In 2008, Larkin helped found the Newspaper and Periodical History Forum of Ireland (NPHFI), a “very cumbersome name – which, however, does have the merit of accurately describing what the focus of our activities is,” he said in a 2013 address. The organization’s mission, as stated on its homepage, is to facilitate contact between researchers and writers in the field of newspaper, periodical, journalism and printing history, and strengthen the links between teaching and research institutions, libraries, and other organizations concerned with media history.

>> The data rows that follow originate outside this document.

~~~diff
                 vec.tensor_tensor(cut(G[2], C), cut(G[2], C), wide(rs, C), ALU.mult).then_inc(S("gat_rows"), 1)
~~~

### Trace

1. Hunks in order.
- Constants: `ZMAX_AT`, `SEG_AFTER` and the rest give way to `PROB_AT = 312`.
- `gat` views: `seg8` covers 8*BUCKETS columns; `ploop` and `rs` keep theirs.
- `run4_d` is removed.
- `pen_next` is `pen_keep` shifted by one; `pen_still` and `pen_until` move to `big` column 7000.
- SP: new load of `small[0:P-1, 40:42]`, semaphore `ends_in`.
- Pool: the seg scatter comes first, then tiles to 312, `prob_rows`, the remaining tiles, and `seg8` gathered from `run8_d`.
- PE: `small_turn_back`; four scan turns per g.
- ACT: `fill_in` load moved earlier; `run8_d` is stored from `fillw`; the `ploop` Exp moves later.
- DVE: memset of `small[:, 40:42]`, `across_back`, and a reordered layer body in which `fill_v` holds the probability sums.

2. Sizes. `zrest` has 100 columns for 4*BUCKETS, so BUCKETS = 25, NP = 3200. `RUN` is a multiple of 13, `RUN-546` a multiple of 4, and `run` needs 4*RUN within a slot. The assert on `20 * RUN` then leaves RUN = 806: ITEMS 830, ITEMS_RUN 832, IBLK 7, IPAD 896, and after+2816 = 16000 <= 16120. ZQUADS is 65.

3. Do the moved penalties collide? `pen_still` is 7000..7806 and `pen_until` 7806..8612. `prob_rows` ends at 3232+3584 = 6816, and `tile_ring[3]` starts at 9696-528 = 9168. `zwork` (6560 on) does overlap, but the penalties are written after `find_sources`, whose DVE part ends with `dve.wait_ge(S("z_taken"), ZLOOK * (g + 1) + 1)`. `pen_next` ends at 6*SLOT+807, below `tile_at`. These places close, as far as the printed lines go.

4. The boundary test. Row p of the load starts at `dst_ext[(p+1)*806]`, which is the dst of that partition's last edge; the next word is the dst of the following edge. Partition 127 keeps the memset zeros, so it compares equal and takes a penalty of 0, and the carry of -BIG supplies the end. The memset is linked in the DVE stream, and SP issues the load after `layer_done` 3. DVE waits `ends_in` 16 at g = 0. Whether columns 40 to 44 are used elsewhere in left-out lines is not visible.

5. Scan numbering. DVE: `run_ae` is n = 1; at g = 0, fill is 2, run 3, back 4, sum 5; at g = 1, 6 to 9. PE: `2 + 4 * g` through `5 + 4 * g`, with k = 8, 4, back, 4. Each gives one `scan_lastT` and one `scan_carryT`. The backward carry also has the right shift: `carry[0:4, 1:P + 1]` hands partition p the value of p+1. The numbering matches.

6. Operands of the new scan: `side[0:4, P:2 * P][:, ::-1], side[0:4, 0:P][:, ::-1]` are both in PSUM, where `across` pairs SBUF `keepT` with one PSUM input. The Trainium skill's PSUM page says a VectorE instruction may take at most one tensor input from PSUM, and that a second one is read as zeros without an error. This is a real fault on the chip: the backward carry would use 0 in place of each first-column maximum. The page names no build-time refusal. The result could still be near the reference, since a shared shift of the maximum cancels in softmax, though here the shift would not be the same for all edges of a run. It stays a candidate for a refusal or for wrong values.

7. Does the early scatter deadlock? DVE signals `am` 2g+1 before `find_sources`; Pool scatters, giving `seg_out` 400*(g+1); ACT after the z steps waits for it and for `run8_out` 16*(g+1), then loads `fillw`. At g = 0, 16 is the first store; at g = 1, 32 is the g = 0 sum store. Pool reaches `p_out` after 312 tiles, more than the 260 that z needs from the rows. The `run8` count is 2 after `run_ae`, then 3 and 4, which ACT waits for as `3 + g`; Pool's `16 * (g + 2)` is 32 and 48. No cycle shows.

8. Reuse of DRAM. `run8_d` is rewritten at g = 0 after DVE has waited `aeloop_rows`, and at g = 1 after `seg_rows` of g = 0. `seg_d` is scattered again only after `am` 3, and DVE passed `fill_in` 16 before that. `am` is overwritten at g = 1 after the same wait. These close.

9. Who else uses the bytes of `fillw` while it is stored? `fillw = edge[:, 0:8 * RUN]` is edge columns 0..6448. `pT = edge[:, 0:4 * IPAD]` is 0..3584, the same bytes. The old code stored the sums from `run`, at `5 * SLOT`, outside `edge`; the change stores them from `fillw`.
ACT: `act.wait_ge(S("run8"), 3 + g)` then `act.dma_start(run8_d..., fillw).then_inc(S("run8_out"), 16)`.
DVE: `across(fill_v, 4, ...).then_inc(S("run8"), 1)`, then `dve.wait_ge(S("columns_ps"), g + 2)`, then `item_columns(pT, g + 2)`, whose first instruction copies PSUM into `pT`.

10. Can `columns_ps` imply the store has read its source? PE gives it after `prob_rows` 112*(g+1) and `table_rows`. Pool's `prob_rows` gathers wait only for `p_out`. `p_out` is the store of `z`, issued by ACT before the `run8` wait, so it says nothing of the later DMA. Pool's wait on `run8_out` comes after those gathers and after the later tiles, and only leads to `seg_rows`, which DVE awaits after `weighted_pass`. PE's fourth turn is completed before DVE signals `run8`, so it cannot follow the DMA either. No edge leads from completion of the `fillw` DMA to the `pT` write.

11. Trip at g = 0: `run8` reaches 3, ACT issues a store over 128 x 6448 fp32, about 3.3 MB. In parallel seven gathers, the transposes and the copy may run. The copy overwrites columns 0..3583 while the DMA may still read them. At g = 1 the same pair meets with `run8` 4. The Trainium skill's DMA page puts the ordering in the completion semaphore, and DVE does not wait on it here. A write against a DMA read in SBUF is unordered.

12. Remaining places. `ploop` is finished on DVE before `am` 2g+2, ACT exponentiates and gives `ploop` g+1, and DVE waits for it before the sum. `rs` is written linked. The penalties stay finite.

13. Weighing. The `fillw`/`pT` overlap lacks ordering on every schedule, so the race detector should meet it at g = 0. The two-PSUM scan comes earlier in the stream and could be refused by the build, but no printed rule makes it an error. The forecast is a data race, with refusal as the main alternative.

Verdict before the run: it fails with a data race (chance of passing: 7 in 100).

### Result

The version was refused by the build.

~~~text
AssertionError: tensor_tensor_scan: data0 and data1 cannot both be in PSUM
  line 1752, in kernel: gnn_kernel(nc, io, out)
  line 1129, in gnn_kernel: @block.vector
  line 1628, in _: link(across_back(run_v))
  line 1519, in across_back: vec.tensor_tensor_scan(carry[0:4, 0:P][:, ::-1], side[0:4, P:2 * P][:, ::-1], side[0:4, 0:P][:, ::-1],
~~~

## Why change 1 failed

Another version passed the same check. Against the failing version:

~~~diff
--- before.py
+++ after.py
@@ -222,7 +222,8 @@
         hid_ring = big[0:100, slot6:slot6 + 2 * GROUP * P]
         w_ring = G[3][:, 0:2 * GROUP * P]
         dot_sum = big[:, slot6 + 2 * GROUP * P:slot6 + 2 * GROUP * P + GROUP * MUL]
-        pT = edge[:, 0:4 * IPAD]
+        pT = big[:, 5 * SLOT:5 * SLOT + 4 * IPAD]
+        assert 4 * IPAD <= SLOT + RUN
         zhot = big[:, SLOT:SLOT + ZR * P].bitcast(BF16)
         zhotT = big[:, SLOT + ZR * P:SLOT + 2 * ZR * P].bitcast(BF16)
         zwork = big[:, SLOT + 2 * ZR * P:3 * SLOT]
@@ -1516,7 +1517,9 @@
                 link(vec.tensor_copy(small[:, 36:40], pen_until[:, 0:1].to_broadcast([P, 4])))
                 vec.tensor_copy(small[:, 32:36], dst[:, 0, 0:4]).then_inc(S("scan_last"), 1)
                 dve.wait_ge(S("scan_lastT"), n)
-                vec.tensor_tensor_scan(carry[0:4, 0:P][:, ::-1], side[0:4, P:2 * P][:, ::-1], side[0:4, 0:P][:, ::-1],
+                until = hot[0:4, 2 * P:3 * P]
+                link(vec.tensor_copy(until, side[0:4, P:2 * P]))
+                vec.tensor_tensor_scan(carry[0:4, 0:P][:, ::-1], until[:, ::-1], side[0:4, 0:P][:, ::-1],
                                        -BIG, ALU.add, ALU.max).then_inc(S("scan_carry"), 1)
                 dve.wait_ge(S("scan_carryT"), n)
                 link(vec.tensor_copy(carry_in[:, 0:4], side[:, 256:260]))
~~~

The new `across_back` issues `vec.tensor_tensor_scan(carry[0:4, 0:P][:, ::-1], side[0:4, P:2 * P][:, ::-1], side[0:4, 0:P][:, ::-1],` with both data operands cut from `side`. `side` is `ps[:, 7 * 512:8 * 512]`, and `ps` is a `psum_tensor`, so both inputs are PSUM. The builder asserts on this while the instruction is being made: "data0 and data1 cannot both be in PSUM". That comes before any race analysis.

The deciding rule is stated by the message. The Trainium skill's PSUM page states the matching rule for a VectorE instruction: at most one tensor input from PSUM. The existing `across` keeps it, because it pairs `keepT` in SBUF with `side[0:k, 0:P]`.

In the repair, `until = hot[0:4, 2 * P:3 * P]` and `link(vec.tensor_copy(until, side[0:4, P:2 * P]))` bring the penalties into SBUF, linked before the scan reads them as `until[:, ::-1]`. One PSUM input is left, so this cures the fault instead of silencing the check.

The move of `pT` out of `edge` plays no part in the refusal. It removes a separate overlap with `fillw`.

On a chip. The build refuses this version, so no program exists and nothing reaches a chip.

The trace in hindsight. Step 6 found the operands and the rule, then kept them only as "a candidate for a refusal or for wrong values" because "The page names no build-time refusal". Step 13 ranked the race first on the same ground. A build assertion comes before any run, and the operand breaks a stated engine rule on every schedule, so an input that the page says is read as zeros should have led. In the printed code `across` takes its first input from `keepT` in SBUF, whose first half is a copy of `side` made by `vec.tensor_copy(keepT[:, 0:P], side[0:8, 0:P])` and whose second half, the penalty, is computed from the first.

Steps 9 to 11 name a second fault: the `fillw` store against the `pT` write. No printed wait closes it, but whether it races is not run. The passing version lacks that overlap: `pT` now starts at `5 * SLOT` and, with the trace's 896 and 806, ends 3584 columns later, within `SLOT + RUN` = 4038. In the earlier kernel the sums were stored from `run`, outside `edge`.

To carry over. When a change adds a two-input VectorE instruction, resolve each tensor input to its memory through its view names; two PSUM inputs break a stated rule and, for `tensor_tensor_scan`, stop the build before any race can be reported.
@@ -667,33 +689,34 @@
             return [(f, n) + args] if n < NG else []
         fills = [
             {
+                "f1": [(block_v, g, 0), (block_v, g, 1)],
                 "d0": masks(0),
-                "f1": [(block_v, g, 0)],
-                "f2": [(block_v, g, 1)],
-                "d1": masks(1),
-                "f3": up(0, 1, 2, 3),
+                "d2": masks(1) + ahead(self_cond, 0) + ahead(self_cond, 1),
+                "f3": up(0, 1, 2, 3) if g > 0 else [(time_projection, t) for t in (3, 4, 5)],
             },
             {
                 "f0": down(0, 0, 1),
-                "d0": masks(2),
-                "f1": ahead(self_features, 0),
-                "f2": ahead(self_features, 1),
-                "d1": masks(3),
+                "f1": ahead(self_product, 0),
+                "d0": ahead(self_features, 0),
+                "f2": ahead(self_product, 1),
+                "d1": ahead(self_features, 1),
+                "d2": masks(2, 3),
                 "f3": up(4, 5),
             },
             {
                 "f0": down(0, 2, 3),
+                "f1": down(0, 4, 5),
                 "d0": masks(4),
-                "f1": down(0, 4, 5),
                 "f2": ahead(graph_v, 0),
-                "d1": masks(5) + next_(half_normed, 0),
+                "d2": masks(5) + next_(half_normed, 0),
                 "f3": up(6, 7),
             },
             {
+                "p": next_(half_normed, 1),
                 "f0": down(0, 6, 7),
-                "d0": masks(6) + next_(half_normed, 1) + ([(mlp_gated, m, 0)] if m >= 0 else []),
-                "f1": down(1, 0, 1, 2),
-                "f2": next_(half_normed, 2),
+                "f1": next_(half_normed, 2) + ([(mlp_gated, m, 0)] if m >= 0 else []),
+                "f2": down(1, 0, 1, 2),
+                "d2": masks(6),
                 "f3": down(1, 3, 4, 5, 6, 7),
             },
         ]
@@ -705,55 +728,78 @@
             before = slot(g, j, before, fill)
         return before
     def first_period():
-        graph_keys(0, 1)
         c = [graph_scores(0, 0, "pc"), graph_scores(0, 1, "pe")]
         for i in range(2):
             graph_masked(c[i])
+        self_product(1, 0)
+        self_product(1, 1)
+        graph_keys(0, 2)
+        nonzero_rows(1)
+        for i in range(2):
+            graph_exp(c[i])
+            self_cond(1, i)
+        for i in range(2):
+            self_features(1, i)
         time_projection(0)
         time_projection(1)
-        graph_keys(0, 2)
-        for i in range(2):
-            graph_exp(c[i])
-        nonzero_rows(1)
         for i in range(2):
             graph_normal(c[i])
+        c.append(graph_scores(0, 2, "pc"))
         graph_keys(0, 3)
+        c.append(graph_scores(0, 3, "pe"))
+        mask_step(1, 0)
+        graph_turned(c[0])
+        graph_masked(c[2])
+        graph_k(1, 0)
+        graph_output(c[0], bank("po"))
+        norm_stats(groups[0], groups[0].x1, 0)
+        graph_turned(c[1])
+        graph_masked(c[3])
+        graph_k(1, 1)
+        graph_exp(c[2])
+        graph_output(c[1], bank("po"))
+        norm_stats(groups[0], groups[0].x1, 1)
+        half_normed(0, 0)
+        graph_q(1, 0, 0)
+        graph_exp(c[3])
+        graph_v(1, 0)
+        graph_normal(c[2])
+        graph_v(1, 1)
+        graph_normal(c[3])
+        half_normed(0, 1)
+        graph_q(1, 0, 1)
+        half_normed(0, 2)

I met Larkin earlier this month at NPHFI’s 2018 conference at the National University of Ireland/Galway. In the Q & A below, conducted via email shortly afterward, Larkin discusses the importance of studying history through newspapers; weighs the advantages and pitfalls of such research in the digital age; and cautions about “State-sponsored jamborees relating to supposedly iconic anniversaries,” such as the Irish War of Independence and Civil War over the next five years. MH

***

You helped found the NPHFI in 2008. What are your surprises, insights, delights, or disappointments about its first decade? What would you like see happen with the Forum by 2028?

LARKIN: I have been genuinely surprised by the success of the NPHFI, as newspaper history is really a niche subject. We have had 11 successful annual conferences, and have inspired six essay collections and at least two more that are in preparation. In addition, we have put together and maintain the immensely useful on-line Irish Bibliography of Press History, which is a great resource for scholars.

The insight that I have gained from my experience with the NPHFI is the extent to which journalism history benefits from an inter-disciplinary approach – and I say this as someone who is trained as a historian and deeply respects the rigorous methodology of history. The delights are, of course, the very interesting people I have met through the NPHFI and the friendships that I have made.

My only real disappointment is that, notwithstanding the NPHFI’s 10 years of effort, mainstream history does not yet acknowledge the importance of newspapers in the social and political life of the last two centuries. Thus, for example, the new Cambridge History of Ireland doesn’t have a chapter, or even a dedicated subsection within a chapter, on newspapers. (Editor’s note: See Larkin’s 7 June 2018 piece in The Irish Catholic.)

As regards 2028, my main hope is that I will still be around to enjoy the proceedings of the NPHFI conferences! My hope more generally for the future of the NPHFI is that it will remain faithful to its focus on the print media – newspapers and periodicals – as distinct from broadcasting and the electronic media which receive quite enough attention in other forums. Ironically, as newspapers decline in popularity and influence, it is all the more necessary to have a place specifically dedicated to the study of their history – lest they fall off our radar completely.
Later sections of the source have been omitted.